In the aftermath of the midterm elections, the Republican caucuses in Congress rushed into leadership elections without taking any time to analyze the failures that led them to lose control in both chambers. Instead, they hurriedly reaffirmed their existing leadership, which sent the strange message that they believed themselves on the right track. Even worse, the one change they made sent a message that the GOP would go backwards in their efforts to rebuild trust with the American electorate. In my Washington Examiner column this morning, I reflect on the message that Trent Lott's elevation sends to voters in 2008:

Rather than digest the message and the data from the election, the GOP ran pell-mell to re-elect the same leadership that lost the midterms. John Boehner and Roy Blunt are capable representatives, but they provided the leadership that continued to abuse earmarks for political gain, and ran the Republican House caucus during the period when Abramoff and other lobbyists corrupted the legislative process.

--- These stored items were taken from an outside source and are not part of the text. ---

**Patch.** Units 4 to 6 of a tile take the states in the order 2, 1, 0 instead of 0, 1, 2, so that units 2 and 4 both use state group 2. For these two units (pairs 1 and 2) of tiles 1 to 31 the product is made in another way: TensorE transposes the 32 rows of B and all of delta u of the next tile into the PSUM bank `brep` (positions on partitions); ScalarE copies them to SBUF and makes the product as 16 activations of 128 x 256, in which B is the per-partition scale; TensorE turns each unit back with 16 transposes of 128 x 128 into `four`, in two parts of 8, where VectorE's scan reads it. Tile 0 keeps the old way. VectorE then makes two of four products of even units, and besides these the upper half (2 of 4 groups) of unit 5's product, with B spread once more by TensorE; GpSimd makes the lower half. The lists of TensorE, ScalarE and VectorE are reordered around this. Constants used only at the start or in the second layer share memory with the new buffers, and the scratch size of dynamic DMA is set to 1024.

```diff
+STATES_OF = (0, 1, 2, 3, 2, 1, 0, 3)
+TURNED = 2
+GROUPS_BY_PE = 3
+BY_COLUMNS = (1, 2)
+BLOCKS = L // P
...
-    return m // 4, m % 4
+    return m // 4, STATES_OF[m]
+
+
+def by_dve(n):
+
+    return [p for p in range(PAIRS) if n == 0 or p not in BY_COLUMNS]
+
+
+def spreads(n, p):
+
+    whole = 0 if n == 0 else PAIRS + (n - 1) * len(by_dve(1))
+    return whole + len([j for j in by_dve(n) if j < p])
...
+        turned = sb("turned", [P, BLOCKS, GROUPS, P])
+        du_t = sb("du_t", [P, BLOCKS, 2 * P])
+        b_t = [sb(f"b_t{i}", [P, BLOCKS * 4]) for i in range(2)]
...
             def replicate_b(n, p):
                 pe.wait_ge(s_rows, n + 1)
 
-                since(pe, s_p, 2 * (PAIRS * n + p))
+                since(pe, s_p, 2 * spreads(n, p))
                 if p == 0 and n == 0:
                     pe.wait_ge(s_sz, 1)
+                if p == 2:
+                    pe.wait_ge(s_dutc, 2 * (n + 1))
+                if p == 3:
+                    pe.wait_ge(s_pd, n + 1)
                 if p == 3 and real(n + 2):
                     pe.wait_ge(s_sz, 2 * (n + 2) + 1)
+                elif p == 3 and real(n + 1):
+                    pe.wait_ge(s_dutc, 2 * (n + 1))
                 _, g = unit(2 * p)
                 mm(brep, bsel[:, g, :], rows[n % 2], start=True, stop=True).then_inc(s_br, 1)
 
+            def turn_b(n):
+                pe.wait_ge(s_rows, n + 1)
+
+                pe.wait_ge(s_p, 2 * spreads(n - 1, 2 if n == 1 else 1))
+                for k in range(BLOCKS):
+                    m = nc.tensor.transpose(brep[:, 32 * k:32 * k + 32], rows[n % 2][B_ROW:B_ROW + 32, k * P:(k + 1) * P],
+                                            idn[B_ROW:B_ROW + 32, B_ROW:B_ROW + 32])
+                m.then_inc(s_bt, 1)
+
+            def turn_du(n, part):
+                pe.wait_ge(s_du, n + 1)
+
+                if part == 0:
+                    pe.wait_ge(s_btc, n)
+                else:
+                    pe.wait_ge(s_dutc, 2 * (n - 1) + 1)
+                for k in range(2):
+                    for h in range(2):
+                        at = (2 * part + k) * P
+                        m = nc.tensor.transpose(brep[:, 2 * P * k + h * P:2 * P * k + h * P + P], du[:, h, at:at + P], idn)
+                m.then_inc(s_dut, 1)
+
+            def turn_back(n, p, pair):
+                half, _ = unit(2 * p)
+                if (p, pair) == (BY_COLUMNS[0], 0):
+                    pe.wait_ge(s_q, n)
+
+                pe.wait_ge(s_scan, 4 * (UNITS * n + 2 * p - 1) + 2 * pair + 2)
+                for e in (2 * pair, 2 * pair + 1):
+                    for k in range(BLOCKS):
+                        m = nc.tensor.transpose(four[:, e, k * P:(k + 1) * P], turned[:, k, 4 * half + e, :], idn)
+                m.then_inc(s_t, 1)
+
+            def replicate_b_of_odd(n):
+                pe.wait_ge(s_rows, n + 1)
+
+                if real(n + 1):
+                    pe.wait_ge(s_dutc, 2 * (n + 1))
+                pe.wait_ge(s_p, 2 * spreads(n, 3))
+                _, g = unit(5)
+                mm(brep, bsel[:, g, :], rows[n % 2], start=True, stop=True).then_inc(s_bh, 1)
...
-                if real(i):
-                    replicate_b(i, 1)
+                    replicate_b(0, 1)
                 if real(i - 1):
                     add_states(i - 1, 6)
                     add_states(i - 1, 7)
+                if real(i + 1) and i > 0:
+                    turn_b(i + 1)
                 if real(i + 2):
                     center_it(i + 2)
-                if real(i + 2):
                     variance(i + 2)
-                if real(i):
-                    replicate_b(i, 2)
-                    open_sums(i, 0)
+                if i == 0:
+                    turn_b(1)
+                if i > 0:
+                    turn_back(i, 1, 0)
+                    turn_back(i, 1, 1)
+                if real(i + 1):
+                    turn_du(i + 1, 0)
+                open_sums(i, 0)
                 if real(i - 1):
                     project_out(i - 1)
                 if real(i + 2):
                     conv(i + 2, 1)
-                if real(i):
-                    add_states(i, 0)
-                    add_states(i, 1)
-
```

However, that pales in comparison to the action that the Senate GOP caucus took when it elected Trent Lott as minority whip. Lott’s attitude towards pork, and especially his attitude about the people who oppose pork spending, perfectly encapsulates why voters have grown disgusted with Congress and the Republican majority. ...

Lott told an AP reporter that “I’ll just say this about the so-called Porkbusters. I’m getting damn tired of hearing from them.”

Porkbusters are taxpayers, and we have every right to question how our money gets spent. The fact that the question came in response to a $700 million project to relocate rail tracks in Mississippi that we had just spent $300 million repairing makes the point even more clear.

Lott belongs to a generation of politicians that believe that they are above the criticism of their constituents, and that we should just shut up and let our betters decide what to do with us.

Again, one has to wonder why Republicans felt so rushed in selecting their leadership. The various candidates for those positions insisted that they had to hit the ground running in order to get the staffers they needed, and to start playing counter to the Democrats in the opening days of Congress, and so on. But as Hugh Hewitt said during one of those interviews, no organization in the world would make decisions on leadership after a significant setback within ten days, at least not without serious reflection on a new direction and the necessary qualities of new leadership to succeed in that new direction.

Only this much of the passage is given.